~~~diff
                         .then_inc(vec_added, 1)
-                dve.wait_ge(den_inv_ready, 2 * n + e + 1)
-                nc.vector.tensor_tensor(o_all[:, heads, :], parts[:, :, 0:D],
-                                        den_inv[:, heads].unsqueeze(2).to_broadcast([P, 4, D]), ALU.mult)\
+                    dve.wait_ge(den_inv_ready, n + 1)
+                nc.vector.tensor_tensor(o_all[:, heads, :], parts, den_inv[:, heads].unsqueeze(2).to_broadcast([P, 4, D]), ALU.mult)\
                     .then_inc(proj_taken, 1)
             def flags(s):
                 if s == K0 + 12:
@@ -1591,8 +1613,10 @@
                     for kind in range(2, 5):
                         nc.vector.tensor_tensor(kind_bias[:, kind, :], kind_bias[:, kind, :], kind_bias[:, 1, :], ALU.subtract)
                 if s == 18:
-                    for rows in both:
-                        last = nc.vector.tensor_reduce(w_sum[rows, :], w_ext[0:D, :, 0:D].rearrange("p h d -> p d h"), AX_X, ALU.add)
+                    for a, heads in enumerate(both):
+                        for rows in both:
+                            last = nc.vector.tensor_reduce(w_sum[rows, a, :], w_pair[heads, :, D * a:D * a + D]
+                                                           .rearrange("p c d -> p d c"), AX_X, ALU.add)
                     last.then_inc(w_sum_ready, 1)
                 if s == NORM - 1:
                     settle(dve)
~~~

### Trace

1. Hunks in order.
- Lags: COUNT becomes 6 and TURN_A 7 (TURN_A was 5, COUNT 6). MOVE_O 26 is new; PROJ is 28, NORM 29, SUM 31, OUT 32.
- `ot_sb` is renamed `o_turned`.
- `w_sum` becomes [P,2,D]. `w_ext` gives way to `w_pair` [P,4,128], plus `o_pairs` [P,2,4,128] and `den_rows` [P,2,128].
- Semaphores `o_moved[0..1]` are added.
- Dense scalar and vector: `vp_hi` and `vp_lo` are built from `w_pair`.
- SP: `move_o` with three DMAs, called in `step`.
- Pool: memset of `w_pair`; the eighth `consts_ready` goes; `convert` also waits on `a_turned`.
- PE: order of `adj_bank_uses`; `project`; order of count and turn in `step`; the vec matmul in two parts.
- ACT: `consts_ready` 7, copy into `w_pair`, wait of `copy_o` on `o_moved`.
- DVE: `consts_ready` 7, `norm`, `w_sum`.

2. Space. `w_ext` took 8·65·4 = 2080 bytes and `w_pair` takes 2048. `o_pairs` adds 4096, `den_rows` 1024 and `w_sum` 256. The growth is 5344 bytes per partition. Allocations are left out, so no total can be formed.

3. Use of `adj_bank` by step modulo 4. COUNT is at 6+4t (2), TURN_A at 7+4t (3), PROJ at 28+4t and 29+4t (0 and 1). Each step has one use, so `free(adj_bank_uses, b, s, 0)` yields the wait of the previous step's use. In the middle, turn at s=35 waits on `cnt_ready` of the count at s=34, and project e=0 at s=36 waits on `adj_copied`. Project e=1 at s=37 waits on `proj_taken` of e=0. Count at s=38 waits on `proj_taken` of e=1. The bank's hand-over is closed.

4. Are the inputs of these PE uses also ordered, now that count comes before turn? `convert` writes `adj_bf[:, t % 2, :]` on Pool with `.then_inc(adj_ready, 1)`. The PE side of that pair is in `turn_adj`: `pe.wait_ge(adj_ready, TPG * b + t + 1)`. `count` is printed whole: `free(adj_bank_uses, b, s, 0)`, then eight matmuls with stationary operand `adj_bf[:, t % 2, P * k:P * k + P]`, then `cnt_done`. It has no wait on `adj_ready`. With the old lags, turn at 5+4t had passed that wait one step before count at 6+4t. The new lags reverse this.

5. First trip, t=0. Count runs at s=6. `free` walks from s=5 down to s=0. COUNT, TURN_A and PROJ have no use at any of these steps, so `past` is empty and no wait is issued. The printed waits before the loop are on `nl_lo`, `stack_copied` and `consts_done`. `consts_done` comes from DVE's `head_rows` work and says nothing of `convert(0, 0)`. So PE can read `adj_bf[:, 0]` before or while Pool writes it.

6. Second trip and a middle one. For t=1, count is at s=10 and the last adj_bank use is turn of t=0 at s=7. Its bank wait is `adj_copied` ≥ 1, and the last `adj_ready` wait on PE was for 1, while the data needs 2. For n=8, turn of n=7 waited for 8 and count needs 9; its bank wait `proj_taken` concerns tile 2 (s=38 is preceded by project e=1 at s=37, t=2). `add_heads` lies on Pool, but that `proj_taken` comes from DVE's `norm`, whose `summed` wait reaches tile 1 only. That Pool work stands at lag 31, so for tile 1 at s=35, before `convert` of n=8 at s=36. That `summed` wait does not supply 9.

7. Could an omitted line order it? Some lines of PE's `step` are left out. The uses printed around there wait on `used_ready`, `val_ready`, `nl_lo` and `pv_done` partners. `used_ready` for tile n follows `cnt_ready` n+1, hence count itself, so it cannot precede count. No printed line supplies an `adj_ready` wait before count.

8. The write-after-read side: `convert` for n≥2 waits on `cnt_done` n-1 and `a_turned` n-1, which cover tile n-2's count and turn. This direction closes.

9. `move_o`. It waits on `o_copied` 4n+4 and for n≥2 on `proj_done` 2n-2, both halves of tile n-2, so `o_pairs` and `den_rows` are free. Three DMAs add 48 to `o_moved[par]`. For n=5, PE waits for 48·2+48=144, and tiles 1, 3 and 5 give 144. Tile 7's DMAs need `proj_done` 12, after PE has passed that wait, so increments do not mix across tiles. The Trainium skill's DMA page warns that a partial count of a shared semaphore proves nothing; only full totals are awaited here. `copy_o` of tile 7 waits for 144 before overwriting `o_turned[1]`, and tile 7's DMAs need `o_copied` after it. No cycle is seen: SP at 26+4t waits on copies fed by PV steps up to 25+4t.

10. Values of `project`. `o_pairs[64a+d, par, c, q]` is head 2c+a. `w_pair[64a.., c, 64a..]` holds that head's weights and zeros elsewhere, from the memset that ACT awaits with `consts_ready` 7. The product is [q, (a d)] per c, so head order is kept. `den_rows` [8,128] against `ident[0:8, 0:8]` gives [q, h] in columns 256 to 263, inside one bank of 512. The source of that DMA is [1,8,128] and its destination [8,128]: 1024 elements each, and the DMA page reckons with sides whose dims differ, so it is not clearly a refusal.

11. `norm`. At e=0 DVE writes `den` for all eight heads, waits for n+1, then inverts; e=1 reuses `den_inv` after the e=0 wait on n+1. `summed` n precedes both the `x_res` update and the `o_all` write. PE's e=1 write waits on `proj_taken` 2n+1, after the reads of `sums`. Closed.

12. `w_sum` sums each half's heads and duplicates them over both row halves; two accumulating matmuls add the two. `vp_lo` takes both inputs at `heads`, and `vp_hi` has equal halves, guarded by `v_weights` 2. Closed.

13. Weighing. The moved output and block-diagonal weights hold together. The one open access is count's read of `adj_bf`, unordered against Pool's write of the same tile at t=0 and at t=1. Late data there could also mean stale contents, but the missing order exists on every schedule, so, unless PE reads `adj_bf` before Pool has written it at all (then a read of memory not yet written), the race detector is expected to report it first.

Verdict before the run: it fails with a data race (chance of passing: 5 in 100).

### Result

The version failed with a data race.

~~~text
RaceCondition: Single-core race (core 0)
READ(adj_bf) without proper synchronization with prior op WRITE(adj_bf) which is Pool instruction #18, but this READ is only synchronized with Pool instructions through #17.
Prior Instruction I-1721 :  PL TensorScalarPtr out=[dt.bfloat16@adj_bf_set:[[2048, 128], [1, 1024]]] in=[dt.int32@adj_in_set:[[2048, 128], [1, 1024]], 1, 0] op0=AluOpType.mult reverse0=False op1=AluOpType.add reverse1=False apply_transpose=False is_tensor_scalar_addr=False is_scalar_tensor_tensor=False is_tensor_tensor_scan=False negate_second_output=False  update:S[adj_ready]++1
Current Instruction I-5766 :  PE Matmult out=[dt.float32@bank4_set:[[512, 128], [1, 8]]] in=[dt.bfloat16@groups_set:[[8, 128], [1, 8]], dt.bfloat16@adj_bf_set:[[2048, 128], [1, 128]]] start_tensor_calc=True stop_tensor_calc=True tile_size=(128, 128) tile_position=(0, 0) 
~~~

:::::

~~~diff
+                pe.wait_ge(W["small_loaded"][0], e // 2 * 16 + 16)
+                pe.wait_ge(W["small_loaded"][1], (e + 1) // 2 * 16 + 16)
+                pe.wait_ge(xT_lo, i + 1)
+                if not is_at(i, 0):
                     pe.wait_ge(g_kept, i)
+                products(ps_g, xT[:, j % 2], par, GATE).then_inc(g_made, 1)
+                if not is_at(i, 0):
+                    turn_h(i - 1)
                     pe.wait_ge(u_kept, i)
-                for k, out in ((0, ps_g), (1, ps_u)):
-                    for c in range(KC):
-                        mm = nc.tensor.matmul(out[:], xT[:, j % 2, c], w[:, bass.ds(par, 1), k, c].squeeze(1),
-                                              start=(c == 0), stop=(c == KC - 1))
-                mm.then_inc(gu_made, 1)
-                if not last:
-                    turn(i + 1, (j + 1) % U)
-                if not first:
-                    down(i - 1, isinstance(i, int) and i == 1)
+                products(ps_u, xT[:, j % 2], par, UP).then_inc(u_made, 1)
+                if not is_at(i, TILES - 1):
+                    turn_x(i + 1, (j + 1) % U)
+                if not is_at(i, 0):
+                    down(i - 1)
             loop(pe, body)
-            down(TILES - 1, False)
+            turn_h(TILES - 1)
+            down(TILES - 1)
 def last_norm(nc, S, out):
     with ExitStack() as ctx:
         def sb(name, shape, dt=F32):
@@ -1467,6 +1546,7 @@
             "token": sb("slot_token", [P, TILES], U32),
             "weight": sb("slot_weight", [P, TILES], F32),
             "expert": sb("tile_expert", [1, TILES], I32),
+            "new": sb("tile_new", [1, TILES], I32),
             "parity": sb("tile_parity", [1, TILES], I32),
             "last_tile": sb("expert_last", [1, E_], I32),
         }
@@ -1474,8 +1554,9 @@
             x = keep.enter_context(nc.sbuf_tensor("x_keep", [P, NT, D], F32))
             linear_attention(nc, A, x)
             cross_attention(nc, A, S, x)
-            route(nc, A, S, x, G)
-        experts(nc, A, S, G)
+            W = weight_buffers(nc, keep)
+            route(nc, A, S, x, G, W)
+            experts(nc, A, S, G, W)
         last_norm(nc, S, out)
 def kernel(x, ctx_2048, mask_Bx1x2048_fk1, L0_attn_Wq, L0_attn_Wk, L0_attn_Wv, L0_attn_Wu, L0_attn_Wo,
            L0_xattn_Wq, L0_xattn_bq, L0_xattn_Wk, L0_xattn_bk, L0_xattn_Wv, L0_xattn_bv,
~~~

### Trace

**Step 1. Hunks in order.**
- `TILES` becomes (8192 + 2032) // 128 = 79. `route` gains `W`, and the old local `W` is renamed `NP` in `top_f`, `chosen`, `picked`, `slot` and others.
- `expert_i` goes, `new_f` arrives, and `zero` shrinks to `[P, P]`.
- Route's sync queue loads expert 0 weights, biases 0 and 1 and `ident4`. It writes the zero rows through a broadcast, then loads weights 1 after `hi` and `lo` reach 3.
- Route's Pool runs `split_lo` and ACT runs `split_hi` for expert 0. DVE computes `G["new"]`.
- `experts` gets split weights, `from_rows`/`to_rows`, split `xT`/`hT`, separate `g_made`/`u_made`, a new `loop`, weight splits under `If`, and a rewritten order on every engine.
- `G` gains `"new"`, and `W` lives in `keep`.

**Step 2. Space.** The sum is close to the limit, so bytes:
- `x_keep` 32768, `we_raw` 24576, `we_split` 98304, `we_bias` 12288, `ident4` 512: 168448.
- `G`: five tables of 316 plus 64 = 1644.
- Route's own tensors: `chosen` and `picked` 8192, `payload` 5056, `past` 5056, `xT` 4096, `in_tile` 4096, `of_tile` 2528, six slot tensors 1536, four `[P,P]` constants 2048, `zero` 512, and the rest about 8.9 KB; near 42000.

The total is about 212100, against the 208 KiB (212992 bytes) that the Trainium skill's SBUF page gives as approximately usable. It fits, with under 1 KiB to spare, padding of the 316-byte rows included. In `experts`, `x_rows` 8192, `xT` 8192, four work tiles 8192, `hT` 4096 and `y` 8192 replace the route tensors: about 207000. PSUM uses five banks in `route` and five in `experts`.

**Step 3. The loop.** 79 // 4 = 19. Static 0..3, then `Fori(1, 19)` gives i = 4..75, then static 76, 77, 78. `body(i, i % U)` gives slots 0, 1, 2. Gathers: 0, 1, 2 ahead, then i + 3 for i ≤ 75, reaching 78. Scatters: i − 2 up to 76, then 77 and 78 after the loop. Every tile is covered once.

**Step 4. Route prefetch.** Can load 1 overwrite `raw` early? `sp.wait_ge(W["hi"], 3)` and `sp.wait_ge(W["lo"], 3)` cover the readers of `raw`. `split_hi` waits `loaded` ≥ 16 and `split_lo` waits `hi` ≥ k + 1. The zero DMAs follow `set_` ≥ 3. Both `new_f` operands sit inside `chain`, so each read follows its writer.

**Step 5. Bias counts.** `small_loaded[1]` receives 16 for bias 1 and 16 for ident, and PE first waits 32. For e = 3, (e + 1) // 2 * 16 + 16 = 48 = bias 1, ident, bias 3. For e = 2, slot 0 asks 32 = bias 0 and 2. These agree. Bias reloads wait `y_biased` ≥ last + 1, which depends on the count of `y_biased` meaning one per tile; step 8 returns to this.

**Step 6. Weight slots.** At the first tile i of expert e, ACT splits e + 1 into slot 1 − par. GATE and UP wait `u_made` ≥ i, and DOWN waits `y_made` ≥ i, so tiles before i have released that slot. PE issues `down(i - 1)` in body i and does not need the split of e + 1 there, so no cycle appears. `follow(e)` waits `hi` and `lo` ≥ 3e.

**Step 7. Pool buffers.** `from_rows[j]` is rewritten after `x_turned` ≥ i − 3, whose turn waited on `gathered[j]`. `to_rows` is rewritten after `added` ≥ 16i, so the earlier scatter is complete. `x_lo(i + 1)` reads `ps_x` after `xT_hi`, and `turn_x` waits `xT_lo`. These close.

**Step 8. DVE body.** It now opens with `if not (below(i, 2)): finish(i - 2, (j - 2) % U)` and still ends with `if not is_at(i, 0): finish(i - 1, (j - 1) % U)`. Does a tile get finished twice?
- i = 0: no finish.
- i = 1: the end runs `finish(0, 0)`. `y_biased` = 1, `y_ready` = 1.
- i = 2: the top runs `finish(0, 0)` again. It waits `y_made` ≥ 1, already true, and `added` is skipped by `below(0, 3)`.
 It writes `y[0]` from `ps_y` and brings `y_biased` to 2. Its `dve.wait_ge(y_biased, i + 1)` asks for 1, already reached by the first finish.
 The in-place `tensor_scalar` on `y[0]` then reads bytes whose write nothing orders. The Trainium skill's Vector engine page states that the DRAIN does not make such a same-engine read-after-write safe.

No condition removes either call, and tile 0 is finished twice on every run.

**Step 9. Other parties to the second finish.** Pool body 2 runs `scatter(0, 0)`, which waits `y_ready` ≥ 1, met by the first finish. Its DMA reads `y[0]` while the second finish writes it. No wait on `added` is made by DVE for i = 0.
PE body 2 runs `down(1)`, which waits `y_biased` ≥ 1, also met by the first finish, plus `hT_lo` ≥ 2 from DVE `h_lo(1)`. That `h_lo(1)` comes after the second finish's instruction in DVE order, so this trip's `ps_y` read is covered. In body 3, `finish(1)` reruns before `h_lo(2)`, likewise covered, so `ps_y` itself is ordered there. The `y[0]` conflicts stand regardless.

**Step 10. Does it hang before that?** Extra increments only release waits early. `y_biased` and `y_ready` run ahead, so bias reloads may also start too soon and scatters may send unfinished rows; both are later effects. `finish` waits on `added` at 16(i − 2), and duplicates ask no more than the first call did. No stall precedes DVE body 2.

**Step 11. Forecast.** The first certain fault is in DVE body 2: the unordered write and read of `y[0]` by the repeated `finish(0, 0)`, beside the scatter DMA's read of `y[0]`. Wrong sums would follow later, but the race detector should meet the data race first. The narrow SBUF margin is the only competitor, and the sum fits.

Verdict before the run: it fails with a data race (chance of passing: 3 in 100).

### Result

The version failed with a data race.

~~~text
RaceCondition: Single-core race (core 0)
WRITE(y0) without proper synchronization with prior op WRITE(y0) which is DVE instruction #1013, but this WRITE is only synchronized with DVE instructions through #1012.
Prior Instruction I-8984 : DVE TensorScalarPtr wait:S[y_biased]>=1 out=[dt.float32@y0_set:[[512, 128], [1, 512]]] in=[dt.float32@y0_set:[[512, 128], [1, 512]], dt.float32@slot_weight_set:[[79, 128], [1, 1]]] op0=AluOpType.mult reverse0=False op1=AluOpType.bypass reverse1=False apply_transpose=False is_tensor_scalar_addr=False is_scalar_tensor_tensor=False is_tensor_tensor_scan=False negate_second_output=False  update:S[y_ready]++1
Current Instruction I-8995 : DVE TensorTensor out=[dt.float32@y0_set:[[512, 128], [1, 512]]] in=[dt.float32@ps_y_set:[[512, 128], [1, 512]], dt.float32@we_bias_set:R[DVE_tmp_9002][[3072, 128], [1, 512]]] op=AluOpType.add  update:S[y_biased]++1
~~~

:::::

• **Assignment**: The range runs from the line with "can be formed." up to and including the line with "hand-over is closed." in the listing above; please write out exactly those lines and nothing more.

• **Solution for this task**:
2. Space. `w_ext` took 8·65·4 = 2080 bytes and `w_pair` takes 2048. `o_pairs` adds 4096, `den_rows` 1024 and `w_sum` 256. The growth is 5344 bytes per partition. Allocations are left out, so no total can be formed.

3. Use of `adj_bank` by step modulo 4. COUNT is at 6+4t (2), TURN_A at 7+4t (3), PROJ at 28+4t and 29+4t (0 and 1). Each step has one use, so `free(adj_bank_uses, b, s, 0)` yields the wait of the previous step's use. In the middle, turn at s=35 waits on `cnt_ready` of the count at s=34, and project e=0 at s=36 waits on `adj_copied`. Project e=1 at s=37 waits on `proj_taken` of e=0. Count at s=38 waits on `proj_taken` of e=1. The bank's hand-over is closed.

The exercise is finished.